▶ Supplied data
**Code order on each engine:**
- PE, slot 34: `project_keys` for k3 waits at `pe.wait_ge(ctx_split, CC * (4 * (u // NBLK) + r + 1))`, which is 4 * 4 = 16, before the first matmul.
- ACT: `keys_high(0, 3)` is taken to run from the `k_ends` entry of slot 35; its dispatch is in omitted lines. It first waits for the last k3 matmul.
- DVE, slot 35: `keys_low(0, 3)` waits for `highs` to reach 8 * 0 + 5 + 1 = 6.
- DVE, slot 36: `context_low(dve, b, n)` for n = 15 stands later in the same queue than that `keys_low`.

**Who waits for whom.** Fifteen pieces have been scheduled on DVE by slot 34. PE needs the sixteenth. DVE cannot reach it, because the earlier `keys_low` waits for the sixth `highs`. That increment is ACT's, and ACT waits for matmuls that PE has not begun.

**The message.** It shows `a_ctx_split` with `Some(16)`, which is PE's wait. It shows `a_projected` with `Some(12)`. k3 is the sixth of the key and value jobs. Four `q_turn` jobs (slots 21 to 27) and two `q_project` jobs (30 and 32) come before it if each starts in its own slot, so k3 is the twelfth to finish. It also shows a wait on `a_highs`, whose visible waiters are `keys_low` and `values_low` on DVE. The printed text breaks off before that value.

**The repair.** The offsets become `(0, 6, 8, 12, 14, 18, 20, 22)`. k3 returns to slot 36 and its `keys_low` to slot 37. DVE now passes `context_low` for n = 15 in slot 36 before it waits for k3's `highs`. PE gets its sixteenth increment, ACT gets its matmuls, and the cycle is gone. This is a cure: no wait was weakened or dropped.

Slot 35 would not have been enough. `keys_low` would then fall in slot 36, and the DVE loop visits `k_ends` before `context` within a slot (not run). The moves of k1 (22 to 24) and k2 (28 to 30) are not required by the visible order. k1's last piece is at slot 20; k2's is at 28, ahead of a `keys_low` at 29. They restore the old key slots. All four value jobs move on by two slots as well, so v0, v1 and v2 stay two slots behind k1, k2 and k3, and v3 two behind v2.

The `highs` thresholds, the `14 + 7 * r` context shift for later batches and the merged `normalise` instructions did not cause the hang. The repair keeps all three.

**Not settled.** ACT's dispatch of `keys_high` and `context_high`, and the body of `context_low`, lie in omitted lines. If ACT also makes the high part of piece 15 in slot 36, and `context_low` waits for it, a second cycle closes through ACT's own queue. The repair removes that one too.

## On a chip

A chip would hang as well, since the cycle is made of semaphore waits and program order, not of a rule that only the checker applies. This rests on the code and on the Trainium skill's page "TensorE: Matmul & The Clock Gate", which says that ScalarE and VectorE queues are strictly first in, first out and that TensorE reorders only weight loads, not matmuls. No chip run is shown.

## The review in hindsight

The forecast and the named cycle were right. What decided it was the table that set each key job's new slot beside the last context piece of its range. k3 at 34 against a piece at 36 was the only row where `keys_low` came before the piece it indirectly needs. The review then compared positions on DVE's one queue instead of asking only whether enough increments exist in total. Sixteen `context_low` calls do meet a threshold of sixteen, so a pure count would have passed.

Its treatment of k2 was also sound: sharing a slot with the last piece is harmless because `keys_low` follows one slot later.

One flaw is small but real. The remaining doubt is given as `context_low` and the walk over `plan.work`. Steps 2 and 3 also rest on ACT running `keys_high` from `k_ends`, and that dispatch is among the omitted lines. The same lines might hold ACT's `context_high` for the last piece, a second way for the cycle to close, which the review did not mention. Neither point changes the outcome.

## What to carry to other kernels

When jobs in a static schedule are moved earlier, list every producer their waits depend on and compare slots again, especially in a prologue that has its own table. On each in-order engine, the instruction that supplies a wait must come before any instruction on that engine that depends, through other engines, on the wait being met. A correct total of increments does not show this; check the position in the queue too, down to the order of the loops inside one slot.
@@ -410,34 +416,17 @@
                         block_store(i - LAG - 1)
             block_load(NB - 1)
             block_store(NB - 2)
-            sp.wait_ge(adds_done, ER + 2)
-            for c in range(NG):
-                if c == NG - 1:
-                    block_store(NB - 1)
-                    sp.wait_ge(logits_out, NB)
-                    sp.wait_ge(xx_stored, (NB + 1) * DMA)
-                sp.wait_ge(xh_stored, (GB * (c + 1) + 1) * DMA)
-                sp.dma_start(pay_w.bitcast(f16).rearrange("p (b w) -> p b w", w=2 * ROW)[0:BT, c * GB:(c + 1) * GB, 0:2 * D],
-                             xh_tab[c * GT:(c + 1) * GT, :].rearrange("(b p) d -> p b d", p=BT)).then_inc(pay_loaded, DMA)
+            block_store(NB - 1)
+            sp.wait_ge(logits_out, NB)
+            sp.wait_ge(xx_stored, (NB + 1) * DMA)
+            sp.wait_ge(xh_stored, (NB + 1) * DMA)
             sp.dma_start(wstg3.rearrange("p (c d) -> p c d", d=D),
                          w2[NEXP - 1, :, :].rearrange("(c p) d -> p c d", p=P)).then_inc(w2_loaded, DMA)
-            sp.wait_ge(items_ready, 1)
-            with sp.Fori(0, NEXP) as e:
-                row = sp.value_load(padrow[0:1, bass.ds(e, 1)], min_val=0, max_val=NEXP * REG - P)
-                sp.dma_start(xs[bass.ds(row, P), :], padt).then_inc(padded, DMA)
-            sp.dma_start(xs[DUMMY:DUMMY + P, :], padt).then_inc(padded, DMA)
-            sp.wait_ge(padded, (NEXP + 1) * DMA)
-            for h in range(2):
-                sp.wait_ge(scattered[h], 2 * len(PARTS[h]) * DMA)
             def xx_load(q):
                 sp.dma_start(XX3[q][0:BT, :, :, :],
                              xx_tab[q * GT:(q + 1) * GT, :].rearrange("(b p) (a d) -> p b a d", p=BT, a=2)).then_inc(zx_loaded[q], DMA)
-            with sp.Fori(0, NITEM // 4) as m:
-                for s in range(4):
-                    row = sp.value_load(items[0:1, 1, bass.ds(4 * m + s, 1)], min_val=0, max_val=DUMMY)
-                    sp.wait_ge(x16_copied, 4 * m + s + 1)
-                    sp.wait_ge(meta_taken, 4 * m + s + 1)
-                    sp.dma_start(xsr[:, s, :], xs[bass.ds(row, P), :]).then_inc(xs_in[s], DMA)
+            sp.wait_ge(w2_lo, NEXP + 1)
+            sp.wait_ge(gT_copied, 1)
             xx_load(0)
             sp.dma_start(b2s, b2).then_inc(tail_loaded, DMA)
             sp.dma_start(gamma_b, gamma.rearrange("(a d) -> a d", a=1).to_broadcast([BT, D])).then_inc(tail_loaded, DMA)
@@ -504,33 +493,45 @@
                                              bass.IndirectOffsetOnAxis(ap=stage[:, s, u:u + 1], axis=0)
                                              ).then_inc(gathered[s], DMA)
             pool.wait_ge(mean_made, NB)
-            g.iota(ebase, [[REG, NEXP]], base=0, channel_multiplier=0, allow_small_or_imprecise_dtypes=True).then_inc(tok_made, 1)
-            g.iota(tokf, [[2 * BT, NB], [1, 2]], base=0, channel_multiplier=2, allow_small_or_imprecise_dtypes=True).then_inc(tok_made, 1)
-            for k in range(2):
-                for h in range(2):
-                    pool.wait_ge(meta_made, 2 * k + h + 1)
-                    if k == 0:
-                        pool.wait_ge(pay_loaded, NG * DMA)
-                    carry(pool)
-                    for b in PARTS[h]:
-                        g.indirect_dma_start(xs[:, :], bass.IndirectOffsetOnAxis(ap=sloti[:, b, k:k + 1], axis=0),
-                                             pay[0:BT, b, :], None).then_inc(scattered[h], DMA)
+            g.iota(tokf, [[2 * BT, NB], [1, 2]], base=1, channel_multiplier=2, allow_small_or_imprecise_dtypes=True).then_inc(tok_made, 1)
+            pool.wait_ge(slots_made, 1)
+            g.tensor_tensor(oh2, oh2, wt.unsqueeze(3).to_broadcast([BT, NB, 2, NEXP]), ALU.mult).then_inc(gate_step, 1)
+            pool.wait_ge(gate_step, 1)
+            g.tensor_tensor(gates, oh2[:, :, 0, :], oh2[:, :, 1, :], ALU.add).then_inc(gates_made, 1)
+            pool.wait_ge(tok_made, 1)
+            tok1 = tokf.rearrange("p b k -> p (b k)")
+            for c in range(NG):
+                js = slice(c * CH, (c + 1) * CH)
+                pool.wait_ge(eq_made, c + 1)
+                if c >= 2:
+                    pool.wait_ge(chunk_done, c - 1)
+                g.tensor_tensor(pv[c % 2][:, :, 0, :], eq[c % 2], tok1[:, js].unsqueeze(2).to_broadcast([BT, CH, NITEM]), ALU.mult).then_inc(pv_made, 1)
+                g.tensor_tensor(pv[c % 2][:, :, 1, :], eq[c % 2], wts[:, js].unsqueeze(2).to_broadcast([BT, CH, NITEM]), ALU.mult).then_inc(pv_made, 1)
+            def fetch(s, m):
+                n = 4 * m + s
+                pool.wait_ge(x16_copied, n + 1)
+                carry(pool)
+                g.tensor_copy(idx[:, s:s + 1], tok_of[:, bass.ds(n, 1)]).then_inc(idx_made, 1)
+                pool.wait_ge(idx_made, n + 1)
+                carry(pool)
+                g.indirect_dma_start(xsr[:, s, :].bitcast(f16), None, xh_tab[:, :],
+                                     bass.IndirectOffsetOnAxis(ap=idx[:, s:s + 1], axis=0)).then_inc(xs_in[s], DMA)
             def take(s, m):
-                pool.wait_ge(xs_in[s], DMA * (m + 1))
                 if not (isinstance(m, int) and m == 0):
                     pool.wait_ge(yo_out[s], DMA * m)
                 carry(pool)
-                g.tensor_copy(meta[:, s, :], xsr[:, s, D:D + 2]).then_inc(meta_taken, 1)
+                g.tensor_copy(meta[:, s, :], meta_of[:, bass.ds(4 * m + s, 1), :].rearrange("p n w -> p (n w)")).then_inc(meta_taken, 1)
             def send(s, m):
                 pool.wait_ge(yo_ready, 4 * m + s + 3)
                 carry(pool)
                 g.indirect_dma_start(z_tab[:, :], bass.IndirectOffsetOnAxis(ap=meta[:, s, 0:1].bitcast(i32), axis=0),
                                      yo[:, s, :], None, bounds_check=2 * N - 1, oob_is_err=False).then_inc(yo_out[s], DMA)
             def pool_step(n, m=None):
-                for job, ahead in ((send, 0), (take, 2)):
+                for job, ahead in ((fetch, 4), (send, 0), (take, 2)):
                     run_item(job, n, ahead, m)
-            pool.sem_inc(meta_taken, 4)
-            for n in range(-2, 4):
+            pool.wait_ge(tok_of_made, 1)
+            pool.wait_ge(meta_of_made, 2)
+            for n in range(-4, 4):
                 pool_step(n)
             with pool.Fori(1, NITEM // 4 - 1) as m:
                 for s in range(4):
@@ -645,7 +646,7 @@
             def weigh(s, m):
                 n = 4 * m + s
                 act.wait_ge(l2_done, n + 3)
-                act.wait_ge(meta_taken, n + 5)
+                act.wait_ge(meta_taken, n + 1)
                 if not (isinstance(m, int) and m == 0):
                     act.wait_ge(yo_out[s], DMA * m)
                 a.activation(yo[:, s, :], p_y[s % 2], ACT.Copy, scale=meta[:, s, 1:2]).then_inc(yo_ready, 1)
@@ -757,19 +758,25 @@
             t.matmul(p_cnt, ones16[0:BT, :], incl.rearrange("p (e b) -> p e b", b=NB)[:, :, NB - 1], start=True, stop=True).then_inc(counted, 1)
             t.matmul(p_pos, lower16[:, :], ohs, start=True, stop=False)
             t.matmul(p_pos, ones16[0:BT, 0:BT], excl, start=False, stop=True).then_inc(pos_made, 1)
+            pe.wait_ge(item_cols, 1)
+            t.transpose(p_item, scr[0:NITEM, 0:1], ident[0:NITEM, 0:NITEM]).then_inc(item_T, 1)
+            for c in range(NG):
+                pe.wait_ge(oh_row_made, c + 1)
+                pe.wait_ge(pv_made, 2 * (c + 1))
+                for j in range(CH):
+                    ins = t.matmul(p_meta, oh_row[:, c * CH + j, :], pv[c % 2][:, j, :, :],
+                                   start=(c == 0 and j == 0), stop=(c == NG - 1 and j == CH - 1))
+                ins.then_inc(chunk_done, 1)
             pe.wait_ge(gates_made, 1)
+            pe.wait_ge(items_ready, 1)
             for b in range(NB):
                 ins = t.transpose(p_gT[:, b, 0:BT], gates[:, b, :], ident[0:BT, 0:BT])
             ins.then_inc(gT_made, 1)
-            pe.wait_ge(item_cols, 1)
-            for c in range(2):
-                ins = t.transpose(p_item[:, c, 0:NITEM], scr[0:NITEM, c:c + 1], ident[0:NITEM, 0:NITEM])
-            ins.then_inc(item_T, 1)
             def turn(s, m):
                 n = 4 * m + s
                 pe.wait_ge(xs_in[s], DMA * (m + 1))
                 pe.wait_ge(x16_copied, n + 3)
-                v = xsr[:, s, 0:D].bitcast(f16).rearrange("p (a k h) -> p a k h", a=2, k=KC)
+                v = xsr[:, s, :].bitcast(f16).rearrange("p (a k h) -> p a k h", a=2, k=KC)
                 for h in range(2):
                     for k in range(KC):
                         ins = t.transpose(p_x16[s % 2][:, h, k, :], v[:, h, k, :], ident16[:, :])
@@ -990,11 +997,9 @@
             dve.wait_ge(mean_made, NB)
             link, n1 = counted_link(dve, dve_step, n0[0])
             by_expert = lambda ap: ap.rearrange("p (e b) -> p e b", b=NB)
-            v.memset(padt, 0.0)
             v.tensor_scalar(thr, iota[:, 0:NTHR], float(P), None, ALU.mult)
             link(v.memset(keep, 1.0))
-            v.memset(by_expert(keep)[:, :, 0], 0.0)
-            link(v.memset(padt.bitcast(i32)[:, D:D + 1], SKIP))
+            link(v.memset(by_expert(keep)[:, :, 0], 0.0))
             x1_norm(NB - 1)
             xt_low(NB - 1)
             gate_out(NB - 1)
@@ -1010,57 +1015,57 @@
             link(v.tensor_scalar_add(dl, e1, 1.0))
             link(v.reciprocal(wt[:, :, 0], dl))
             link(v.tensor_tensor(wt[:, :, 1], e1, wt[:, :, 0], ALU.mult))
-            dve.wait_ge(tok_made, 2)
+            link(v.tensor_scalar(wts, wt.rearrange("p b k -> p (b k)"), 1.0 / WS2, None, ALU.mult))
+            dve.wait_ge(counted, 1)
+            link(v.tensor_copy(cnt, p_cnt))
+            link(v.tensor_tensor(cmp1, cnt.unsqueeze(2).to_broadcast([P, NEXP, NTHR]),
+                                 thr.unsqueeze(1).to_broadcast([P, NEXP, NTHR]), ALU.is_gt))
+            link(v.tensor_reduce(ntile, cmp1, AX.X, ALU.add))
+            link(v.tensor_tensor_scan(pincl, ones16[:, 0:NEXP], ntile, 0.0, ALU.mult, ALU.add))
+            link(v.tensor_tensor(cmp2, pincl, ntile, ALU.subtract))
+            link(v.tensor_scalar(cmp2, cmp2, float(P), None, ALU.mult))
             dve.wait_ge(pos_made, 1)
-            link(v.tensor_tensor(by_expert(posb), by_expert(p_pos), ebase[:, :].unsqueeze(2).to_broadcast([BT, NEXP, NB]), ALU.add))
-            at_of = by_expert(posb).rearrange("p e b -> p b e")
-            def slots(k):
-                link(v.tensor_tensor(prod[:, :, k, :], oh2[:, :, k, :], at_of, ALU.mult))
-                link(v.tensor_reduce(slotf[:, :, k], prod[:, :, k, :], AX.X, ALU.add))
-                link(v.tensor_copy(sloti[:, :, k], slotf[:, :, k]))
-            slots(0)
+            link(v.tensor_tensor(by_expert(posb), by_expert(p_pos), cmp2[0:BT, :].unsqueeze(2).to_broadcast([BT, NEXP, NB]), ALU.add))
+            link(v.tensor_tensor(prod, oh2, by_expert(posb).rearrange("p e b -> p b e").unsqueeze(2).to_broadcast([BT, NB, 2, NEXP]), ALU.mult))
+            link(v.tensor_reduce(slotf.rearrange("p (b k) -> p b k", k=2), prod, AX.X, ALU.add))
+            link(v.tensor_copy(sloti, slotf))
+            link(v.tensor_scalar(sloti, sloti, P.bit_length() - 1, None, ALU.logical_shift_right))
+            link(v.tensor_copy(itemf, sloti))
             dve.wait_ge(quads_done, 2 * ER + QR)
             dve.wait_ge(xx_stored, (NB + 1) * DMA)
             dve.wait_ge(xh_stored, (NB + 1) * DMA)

▶ Task to complete
What is the number of lines in the entries above that contain the word "False"? Answer with that number only.

▶ Answer to the exercise
3